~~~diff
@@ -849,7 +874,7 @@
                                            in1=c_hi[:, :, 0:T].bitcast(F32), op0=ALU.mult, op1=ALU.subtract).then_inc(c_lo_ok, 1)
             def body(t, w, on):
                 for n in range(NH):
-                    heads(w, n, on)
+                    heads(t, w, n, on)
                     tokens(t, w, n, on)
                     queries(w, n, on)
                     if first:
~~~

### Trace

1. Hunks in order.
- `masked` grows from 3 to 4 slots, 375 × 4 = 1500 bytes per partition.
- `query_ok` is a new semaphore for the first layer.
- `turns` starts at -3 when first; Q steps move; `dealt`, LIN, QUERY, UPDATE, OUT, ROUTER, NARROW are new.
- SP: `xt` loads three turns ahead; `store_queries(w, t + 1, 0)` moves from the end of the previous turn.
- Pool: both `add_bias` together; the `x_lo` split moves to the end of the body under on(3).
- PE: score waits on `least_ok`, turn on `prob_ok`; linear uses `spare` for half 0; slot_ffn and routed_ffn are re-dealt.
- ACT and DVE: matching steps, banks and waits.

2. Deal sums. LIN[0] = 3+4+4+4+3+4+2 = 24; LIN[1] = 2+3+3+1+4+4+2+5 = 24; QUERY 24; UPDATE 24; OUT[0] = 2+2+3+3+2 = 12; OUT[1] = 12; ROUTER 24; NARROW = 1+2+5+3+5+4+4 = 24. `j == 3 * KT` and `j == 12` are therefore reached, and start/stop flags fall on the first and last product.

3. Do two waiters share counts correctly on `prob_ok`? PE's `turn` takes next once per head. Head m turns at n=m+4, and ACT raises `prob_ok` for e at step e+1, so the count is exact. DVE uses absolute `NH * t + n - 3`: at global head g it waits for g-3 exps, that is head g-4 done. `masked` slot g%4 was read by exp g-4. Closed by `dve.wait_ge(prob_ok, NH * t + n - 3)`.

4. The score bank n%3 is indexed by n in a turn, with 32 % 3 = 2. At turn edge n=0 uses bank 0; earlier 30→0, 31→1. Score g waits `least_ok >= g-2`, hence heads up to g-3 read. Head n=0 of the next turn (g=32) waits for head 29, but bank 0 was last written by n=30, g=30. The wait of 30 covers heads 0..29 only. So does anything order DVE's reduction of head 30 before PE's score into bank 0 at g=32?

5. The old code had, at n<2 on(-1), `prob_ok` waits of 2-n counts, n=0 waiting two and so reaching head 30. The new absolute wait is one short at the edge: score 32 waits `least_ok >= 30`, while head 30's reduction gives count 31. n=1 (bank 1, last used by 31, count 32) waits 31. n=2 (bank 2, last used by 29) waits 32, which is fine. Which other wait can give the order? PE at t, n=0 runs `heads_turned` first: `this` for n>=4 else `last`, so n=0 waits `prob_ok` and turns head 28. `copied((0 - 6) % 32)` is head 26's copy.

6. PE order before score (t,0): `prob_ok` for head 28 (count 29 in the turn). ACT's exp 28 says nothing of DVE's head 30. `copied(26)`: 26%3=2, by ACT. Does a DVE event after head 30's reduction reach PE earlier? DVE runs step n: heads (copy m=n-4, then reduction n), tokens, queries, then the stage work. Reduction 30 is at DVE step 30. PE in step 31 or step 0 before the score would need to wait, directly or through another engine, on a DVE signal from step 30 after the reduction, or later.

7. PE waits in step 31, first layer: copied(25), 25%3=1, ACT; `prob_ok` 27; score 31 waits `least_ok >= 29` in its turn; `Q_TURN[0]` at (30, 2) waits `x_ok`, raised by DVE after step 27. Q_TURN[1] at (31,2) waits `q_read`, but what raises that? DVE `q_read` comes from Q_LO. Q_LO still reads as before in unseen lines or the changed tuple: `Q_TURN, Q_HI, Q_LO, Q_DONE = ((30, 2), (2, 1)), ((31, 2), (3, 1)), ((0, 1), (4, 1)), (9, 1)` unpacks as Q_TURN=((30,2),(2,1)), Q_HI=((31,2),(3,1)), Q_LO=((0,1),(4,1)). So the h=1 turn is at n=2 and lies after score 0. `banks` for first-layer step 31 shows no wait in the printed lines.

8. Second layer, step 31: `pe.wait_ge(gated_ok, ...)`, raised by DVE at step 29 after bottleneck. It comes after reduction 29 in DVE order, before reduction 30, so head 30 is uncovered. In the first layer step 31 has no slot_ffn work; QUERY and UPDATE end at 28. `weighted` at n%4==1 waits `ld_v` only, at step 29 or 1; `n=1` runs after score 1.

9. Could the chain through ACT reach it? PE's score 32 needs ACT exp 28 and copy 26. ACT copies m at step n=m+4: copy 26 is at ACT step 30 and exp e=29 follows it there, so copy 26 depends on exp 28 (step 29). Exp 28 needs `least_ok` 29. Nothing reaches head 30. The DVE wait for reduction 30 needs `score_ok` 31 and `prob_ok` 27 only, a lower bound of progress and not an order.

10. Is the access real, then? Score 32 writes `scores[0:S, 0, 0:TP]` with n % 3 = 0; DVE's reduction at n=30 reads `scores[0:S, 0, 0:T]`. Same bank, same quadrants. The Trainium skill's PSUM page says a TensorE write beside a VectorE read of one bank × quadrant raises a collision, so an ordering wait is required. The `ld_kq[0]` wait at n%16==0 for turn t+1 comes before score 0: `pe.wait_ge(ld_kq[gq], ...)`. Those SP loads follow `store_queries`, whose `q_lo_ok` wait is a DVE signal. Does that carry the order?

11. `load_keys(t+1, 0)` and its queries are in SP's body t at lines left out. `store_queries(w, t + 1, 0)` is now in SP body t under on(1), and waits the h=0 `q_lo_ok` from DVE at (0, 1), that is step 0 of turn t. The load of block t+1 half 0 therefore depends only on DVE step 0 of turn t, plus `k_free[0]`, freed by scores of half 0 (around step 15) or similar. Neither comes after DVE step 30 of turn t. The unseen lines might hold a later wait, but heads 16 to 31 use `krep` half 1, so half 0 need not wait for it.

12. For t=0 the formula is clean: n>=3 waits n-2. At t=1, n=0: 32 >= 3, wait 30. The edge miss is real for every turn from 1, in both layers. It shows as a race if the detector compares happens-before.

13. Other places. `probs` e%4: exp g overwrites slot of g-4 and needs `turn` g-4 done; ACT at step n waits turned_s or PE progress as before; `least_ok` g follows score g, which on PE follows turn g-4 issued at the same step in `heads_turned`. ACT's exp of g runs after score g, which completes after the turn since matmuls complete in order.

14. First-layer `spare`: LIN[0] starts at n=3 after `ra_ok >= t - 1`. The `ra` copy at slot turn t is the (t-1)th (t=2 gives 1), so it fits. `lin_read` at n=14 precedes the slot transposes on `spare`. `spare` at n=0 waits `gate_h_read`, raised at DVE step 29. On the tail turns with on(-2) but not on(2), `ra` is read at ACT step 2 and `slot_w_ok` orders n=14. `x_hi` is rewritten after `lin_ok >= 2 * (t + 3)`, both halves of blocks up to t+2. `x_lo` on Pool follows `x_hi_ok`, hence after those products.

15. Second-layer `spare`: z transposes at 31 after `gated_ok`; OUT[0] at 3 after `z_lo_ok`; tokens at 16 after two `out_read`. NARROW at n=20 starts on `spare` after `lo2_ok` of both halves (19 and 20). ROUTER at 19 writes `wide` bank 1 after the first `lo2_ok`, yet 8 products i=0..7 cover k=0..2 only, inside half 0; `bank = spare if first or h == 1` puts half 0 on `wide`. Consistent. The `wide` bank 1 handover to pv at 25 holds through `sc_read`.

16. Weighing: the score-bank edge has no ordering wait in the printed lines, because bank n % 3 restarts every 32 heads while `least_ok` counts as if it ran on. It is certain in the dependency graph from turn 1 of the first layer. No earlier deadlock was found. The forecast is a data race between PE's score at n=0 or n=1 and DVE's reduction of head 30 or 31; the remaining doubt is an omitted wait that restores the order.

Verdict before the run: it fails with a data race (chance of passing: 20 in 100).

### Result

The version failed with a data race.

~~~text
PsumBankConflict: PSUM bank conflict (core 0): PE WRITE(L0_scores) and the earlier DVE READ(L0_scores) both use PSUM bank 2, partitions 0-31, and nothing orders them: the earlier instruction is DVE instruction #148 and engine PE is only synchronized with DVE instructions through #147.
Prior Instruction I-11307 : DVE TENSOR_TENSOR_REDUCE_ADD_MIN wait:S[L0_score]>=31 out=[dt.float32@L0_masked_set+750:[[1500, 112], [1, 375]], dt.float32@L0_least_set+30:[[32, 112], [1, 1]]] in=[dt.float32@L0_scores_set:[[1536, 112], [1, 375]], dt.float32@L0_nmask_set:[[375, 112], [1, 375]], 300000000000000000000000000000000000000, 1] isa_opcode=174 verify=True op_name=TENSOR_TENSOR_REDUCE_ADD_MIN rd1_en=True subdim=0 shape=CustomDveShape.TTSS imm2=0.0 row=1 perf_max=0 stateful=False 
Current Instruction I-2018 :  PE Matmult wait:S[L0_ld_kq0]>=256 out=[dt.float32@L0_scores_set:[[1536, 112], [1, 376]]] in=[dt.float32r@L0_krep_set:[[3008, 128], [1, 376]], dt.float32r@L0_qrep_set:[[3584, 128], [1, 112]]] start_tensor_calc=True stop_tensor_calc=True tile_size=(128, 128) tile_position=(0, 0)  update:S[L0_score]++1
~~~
***
Identify each line in the records above that contains the word "PSUM", and copy it out in full.

* **Response area**
10. Is the access real, then? Score 32 writes `scores[0:S, 0, 0:TP]` with n % 3 = 0; DVE's reduction at n=30 reads `scores[0:S, 0, 0:T]`. Same bank, same quadrants. The Trainium skill's PSUM page says a TensorE write beside a VectorE read of one bank × quadrant raises a collision, so an ordering wait is required. The `ld_kq[0]` wait at n%16==0 for turn t+1 comes before score 0: `pe.wait_ge(ld_kq[gq], ...)`. Those SP loads follow `store_queries`, whose `q_lo_ok` wait is a DVE signal. Does that carry the order?
PsumBankConflict: PSUM bank conflict (core 0): PE WRITE(L0_scores) and the earlier DVE READ(L0_scores) both use PSUM bank 2, partitions 0-31, and nothing orders them: the earlier instruction is DVE instruction #148 and engine PE is only synchronized with DVE instructions through #147.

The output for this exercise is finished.